Images or GPS tracks are commonly used for regulator detection and classification [21]. Traffic-sign detection is a popular topic within the computer-vision community, with some studies focusing on the traffic-sign classification such as [22] and others on related topics such as the prediction of traffic-signal phases [23]. From a crowdsensing point of view, images generate a large amount of data that consume many resources, e.g., storage, bandwidth, energy and the consumption may affect the Quality-of-Service of applications that are built upon such data [24]. In addition, there are also privacy issues when individuals or number plates are recognizable in the images. Also, the GPS tracks work independent of occlusion, illumination or other situations deteriorating visibility. For these reasons, we opted to focus on light-weight data: GPS tracks instead of images. GPS tracks are time-ordered triplets {latitude, longitude and timestamp} as shown in Figure 1a, which are often connected in time sequence and stored as trajectories, as shown in Figure 1b. Schematically, the goal of predicting the traffic regulator of each arm in junctions from GPS tracks is depicted in Figure 1c,d.

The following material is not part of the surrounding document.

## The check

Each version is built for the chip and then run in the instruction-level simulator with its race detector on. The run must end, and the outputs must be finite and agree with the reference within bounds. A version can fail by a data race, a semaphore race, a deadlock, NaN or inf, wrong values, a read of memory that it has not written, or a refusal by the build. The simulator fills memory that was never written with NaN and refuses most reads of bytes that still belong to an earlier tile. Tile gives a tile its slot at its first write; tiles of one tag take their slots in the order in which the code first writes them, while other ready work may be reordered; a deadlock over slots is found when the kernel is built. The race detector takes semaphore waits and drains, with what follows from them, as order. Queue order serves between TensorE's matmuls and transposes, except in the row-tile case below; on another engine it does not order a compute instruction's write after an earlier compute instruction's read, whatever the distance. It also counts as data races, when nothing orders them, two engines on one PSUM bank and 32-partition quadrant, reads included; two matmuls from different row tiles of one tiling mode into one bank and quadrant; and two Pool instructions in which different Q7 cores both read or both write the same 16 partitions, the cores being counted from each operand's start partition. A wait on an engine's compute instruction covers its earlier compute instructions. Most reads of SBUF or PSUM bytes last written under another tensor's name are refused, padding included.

In this paper, we propose a sequence-to-sequence deep learning model using GPS tracks as a time sequence for realizing the goal mentioned above. The majority of previous works suggests using the statistical features extracted from GPS tracks, such as stop times and stop duration [5,25,26], slowdown and standstill events [27,28,29] or speed-profiles [30,31,32]. These types of features summarize the dynamics of vehicles’ motion in the relevant junctions over time. However, the detailed information of how a vehicle changes its motion from the previous time-step to the next is lost. On the other hand, the timing and location of the approaching vehicles can also lead to very different maneuver behaviors and speed profiles against the same traffic regulator. The statistical features require pre-processing of the GPS tracks and may overfit a particular intersection arm. To this end, it is more natural to use the GPS tracks as sequences for capturing the fine-grained dynamics of driving behaviors, in order to recognize traffic regulators. To overcome the overfitting problem, we use the relative GPS position to the junction center and a sliding window along the GPS track to automatically learn the timing and location of the approaching vehicle. To the best of our knowledge, we are the first to use a sequence-to-sequence deep learning model, as suggested and applied in this paper, for traffic regulator detection.

1.2. Related Work

Recently, Zourlidou and Sester [21] conducted a systematic literature review on traffic-control detection from GPS tracks, highlighting (1) the importance of the topic itself, (2) the need for open data (GPS tracks and ground truth map) that researchers can use to test their methods and compare their results with others, (3) the low diversity of the predicted classes within each study and (4) the low percentage of studies that examine the cross-city applicability of their proposed methods (i.e., trained in city A and tested in city B). In this section, we briefly describe GPS-based methods for traffic regulator detection and identification. All the studies, along with the regulator classes they examine, are listed in Table 1.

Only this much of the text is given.